Answer:
[tex]p = 2[/tex] if given vectors must be linearly independent.
Step-by-step explanation:
A linear combination is linearly dependent if and only if there is at least one coefficient equal to zero.

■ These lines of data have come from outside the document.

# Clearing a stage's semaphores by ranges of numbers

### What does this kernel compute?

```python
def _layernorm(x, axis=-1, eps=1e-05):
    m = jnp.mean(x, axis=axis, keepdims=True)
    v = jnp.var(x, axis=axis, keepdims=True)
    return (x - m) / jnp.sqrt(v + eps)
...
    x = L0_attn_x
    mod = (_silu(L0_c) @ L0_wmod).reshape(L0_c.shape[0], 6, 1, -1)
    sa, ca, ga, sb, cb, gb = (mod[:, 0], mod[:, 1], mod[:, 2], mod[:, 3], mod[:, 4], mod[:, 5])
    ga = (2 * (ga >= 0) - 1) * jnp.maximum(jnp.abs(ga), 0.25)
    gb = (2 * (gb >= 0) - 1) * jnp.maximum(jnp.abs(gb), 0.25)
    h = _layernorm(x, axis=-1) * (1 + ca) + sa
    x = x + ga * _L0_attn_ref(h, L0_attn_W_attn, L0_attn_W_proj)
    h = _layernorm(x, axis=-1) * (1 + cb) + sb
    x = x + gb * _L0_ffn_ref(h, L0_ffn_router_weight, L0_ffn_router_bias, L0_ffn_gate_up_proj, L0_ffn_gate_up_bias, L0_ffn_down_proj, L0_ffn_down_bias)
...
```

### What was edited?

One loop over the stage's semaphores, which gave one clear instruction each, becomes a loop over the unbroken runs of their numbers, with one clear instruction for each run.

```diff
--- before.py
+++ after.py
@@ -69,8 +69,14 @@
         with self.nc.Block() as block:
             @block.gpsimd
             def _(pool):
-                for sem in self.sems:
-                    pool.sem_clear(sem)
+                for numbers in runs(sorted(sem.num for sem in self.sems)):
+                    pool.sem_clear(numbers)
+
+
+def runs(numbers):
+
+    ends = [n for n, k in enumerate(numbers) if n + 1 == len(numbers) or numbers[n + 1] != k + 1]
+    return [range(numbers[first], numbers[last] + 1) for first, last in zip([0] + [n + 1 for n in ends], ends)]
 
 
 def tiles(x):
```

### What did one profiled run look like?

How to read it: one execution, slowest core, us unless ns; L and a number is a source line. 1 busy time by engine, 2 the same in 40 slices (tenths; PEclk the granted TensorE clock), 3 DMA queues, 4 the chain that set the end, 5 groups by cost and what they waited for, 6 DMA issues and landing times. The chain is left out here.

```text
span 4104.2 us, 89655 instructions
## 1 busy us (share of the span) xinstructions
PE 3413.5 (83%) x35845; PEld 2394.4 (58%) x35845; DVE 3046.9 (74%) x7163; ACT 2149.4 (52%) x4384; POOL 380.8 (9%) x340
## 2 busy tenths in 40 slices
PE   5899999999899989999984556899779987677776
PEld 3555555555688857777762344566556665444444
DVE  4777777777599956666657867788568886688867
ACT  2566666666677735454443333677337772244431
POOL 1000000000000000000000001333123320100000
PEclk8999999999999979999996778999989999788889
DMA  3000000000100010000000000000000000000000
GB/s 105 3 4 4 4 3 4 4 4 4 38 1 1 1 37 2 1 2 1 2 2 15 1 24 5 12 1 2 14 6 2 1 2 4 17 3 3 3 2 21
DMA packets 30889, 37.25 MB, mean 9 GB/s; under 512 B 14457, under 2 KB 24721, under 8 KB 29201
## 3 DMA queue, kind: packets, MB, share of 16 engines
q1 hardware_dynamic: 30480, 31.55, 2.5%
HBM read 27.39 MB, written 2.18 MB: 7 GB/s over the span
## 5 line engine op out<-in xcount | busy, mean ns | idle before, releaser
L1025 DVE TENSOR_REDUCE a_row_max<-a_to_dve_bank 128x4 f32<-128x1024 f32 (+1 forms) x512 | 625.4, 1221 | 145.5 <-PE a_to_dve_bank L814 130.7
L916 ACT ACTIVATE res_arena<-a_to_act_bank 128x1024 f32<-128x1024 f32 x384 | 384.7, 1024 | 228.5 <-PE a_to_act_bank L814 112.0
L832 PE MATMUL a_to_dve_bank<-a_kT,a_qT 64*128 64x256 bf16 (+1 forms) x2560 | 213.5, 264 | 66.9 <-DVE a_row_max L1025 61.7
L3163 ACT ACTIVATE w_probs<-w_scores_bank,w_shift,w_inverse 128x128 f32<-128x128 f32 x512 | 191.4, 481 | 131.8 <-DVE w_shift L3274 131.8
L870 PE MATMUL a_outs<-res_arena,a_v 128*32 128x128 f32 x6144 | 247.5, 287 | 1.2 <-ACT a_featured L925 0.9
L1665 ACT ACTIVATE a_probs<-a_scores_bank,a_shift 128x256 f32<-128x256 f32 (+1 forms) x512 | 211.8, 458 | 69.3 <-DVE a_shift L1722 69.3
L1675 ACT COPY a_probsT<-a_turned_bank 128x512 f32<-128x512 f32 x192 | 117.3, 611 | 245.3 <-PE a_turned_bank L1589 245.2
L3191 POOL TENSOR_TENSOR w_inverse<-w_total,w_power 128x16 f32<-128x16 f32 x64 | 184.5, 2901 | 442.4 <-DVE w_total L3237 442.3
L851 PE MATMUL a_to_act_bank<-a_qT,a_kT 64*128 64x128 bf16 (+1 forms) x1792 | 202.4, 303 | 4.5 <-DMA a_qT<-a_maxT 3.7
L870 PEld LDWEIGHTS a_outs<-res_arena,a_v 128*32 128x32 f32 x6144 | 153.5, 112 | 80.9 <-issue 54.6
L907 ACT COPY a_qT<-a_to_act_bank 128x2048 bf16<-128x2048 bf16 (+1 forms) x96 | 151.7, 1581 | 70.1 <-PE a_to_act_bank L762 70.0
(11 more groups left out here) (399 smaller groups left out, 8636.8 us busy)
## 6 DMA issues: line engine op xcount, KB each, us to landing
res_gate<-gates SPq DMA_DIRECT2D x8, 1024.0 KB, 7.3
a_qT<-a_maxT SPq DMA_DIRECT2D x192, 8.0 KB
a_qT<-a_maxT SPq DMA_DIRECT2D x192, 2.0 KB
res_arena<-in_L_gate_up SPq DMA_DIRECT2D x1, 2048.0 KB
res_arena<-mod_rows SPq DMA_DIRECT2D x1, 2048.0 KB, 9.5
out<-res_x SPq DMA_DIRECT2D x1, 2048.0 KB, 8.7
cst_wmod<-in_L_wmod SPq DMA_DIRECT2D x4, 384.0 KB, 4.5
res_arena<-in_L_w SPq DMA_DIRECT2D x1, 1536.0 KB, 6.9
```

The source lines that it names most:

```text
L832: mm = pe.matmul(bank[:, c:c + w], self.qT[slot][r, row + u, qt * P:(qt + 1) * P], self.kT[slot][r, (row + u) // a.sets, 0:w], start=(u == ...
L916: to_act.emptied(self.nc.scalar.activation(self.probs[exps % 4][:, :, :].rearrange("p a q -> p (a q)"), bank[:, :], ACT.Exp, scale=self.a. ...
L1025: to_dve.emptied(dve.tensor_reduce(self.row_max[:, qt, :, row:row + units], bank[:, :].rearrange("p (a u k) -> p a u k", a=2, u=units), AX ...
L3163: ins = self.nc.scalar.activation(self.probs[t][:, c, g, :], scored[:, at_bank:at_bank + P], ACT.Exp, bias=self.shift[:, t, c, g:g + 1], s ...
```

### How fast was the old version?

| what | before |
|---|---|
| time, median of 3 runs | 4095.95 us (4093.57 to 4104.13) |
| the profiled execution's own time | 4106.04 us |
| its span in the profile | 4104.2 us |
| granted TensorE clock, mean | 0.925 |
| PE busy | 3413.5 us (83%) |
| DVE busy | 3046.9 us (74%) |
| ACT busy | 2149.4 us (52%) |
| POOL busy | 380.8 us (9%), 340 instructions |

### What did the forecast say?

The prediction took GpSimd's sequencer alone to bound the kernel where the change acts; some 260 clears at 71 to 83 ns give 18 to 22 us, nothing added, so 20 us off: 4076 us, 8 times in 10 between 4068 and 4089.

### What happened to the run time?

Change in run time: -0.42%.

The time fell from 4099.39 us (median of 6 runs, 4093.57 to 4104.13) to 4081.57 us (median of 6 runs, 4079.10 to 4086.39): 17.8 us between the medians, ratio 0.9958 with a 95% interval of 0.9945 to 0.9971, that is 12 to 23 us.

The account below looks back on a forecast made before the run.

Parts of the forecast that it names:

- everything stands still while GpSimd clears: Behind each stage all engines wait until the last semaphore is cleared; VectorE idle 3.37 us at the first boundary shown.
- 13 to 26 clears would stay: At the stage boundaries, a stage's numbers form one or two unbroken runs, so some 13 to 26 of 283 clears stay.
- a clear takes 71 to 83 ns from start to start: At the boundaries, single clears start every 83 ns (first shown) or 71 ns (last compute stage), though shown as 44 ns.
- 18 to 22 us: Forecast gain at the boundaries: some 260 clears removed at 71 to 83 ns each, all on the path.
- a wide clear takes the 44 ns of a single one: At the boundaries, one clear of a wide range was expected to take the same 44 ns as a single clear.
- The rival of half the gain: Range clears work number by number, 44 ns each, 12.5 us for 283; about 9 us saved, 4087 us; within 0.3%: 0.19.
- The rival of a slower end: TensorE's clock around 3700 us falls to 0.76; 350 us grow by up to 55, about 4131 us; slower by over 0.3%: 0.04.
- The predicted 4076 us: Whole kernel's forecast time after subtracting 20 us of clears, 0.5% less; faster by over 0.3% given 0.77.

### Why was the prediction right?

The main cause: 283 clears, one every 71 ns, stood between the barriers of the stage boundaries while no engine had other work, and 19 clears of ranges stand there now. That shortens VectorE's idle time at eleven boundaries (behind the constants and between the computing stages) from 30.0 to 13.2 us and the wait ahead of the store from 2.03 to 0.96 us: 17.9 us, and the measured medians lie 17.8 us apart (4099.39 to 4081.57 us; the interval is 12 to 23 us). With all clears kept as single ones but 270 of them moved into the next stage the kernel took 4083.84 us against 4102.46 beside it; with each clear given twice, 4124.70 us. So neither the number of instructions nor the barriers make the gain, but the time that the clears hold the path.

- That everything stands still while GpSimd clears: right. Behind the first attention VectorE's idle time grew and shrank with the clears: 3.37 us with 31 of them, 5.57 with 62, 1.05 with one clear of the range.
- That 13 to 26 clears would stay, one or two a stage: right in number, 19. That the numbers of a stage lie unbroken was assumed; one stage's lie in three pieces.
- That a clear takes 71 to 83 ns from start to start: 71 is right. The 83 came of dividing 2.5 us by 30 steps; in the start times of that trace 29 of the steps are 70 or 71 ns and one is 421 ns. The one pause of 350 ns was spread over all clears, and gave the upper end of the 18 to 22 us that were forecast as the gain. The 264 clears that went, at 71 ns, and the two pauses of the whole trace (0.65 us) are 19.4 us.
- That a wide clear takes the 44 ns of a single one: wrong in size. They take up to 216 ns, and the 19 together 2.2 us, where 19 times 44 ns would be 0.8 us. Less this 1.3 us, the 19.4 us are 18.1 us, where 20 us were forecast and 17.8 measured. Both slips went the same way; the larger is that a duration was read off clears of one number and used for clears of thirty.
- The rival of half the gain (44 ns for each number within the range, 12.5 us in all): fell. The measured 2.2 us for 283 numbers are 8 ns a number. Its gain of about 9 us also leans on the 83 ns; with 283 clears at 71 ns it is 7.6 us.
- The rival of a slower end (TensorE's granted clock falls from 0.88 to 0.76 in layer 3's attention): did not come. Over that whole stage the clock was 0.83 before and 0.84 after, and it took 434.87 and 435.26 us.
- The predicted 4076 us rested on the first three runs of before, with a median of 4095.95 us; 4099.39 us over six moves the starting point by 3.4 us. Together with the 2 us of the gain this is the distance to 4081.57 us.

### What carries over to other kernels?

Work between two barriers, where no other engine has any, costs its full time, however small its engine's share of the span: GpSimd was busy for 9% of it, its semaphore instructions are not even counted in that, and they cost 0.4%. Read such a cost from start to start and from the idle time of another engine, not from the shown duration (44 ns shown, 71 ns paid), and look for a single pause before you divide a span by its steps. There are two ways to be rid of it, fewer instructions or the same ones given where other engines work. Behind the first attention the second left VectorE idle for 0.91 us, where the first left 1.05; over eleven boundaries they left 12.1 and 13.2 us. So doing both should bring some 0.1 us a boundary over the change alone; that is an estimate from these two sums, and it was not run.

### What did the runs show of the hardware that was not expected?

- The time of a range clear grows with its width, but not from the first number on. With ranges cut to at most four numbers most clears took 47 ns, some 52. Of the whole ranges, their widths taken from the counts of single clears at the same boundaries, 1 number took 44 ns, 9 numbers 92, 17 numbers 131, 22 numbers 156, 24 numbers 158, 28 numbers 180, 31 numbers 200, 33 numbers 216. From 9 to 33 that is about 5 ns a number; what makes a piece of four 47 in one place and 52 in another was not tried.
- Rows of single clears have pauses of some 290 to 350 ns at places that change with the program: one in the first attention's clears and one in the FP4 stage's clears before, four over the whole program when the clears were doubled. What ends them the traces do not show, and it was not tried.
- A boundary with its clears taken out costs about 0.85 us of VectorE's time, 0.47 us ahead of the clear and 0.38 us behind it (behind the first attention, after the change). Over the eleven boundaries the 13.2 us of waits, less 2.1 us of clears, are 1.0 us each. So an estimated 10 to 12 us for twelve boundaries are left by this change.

If [tex]\vec u = (1,1,2)[/tex], [tex]\vec v = (1,p,5)[/tex] and [tex]\vec w = (5,3,4)[/tex], the linear combination is:
[tex]\alpha_{1}\cdot (1,1,2)+\alpha_{2}\cdot (1,p,5)+\alpha_{3}\cdot (5,3,4) =(0,0,0)[/tex]
In other words, the following system of equations must be satisfied:
[tex]\alpha_{1}+\alpha_{2}+5\cdot \alpha_{3}=0[/tex] (Eq. 1)
[tex]\alpha_{1}+p\cdot \alpha_{2}+3\cdot \alpha_{3}=0[/tex] (Eq. 2)
[tex]2\cdot \alpha_{1}+5\cdot \alpha_{2}+4\cdot \alpha_{3}=0[/tex] (Eq. 3)
By Eq. 1:
[tex]\alpha_{1} = -\alpha_{2}-5\cdot \alpha_{3}[/tex]
Eq. 1 in Eqs. 2-3:
[tex]-\alpha_{2}-5\cdot \alpha_{3}+p\cdot \alpha_{2}+3\cdot \alpha_{3}=0[/tex]
[tex]-2\cdot \alpha_{2}-10\cdot \alpha_{3}+5\cdot \alpha_{2}+4\cdot \alpha_{3}=0[/tex]
[tex](p-1)\cdot \alpha_{2}-2\cdot \alpha_{3}=0[/tex] (Eq. 2b)
[tex]3\cdot \alpha_{2}-6\cdot \alpha_{3} = 0[/tex] (Eq. 3b)
By Eq. 3b:
[tex]\alpha_{3} = \frac{1}{2}\cdot \alpha_{2}[/tex]
Eq. 3b in Eq. 2b:
[tex](p-2)\cdot \alpha_{2} = 0[/tex]
If [tex]p = 2[/tex] if given vectors must be linearly independent.